Sunday, February 14

Married people can get along (sometimes)

Economics isn't usually very romantic (just ask my girlfriend), but in the spirit of Valentine's Day I thought I'd share an experimental economics working paper probing how married couples interact with each other. It was released in December by three French economists.

The researchers recruited 100 married couples from the Toulouse area and pulled them into their lab to play a prisoner's dilemma game with both their partner and with other people.

The prisoner's dilemma is a game where you choose to either cooperate or "defect" with a partner. If both people cooperate, you get the best possible payout from the game, but if your partner defects while you try to cooperate, you do really badly. Thus, if you don't trust your partner to cooperate, it makes sense for both people to defect, even though you'll be worse off than if you both cooperated.

For the romantics out there, there's a good-news-bad-news side to the results from the experiment (pictured in the bar graph below, taken directly from the paper).
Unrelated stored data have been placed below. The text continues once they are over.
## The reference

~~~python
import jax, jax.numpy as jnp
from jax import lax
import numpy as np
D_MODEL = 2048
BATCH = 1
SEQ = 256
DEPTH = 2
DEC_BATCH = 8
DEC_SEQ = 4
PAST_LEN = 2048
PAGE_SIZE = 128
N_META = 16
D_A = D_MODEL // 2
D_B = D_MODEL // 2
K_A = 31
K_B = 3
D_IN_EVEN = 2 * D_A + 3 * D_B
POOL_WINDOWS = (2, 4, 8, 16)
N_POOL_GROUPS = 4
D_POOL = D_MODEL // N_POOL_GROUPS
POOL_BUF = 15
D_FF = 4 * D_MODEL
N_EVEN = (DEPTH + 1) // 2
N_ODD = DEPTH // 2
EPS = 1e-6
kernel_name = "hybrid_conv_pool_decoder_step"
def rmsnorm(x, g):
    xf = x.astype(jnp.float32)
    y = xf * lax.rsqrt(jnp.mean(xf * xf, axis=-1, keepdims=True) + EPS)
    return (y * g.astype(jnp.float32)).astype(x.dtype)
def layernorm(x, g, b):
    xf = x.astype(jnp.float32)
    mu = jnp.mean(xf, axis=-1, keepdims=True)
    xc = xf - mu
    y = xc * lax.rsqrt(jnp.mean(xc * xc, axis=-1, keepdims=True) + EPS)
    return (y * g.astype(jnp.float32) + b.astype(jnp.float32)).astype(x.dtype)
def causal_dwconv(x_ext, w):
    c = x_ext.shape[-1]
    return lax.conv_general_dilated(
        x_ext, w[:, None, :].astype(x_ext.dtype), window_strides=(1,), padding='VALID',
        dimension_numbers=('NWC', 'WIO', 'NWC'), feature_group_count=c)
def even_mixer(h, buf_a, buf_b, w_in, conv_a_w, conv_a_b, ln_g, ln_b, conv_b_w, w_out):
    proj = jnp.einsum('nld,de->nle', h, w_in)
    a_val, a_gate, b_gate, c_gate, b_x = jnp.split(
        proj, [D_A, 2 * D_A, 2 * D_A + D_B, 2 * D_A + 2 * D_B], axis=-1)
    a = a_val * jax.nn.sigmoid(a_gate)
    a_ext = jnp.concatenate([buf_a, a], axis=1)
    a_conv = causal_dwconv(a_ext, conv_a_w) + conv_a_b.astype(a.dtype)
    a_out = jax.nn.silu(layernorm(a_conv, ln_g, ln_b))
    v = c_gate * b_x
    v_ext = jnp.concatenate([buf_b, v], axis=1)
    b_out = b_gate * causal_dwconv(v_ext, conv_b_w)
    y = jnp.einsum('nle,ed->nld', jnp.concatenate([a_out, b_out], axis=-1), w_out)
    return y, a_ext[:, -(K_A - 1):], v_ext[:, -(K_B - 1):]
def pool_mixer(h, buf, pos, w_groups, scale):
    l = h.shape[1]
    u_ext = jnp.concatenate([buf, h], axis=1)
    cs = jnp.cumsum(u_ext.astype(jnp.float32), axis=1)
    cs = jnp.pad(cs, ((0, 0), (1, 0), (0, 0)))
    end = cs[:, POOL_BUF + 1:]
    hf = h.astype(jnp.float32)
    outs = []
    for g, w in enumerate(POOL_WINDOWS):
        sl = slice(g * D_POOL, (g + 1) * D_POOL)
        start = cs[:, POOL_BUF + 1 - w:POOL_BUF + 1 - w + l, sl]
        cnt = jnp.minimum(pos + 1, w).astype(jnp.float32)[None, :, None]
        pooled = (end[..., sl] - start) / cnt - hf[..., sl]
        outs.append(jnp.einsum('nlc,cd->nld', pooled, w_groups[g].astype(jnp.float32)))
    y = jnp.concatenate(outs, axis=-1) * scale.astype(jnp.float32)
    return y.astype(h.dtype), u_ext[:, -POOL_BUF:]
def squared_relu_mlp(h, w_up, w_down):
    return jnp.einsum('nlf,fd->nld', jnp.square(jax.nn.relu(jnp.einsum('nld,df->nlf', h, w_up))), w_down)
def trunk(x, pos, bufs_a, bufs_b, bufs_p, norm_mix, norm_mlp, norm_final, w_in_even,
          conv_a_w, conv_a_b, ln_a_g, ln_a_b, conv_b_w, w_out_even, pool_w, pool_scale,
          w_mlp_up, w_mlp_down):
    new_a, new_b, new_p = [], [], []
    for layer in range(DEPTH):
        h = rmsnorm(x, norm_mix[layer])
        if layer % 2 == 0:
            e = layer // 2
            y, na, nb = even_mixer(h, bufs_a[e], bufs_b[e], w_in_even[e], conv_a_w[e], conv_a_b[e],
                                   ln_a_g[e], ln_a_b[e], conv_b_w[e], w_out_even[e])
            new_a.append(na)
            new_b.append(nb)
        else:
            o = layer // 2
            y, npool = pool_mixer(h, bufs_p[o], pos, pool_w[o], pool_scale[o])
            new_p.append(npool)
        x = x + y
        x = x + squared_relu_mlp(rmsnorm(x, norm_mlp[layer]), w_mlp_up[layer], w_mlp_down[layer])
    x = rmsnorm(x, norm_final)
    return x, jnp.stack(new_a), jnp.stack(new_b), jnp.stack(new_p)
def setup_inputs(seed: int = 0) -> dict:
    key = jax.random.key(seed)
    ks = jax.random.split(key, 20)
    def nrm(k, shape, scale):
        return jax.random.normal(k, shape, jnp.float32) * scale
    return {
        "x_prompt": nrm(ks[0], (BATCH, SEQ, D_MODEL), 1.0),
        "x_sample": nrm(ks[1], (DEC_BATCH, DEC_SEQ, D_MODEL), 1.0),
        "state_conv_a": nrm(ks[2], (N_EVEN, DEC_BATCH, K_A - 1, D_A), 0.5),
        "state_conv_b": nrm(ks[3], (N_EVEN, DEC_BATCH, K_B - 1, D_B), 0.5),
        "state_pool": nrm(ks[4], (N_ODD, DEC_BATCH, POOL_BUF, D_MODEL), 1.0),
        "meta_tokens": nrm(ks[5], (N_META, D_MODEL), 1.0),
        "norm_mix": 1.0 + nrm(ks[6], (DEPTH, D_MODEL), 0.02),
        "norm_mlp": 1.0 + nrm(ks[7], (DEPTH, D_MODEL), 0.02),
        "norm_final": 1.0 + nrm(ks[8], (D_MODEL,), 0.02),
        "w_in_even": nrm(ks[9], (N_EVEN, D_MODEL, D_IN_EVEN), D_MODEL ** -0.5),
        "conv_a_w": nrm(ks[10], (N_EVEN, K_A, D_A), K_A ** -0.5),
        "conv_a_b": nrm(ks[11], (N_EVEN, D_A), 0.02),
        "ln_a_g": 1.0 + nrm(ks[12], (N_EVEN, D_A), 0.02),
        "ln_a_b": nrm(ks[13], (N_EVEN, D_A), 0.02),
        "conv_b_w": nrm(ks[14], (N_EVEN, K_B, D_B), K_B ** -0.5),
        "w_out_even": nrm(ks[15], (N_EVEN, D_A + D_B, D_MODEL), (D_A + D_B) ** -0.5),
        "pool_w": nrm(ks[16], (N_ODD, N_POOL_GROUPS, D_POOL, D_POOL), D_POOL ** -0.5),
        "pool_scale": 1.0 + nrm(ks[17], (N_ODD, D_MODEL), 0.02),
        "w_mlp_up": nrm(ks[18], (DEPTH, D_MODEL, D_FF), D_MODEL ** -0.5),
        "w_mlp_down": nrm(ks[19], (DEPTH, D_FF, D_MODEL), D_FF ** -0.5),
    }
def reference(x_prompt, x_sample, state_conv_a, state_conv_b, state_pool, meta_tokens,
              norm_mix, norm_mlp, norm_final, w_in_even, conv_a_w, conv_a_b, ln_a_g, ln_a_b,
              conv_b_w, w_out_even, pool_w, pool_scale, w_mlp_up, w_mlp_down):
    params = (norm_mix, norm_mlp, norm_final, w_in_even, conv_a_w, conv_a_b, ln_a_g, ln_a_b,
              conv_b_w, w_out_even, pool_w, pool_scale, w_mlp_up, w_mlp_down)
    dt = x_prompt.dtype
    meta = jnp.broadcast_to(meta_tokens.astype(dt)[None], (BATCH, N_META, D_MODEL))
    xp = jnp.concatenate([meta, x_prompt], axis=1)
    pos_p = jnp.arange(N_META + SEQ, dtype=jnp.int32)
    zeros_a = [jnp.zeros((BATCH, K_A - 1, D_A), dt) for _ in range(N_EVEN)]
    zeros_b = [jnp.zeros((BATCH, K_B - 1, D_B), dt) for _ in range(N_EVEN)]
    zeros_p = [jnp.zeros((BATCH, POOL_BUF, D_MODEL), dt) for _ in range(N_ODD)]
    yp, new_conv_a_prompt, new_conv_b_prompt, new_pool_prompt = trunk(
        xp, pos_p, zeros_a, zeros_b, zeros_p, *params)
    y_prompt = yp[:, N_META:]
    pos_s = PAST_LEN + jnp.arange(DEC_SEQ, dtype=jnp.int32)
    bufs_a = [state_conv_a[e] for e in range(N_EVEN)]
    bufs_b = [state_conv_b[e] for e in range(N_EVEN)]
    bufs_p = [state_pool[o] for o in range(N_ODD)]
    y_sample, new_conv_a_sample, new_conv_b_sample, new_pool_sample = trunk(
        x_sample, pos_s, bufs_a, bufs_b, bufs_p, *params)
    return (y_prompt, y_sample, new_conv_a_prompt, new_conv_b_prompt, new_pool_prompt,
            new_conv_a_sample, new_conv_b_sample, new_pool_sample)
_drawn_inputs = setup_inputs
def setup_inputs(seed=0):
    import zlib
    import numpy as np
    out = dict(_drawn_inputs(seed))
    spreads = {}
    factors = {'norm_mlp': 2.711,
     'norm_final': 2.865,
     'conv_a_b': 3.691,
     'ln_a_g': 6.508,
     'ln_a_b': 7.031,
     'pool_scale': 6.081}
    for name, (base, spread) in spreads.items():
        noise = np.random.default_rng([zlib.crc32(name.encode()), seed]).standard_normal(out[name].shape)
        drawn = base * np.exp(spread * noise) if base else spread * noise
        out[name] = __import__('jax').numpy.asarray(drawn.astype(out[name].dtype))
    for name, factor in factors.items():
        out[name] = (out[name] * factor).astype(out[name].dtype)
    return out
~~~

Yes, people were much more likely to cooperate when playing with their spouse than with a stranger. But the bad news is that "cooperation in the prisoner's dilemma is not at its maximum," with roughly one quarter of people choosing to defect when playing with their spouse.


The researchers then broke down the demographic info for people who defected. Old rich men are less likely to cooperate with their wives in the game, while younger, more educated women with children are less likely to cooperate with their husbands. "Thus presence of children can in turn lead to greater egoism in social dilemmas played solely with the partner," the authors conclude.

In other words, I think the implications of the study are that if you want to trust your spouse more and be more cooperative with them, don't have children.

That's kind of depressing. And that's why you should never bring up economics in the context of romance.

2 comments:

  1. "In other words, I think the implications of the study are that if you want to trust your spouse more and be more cooperative with them, don't have children."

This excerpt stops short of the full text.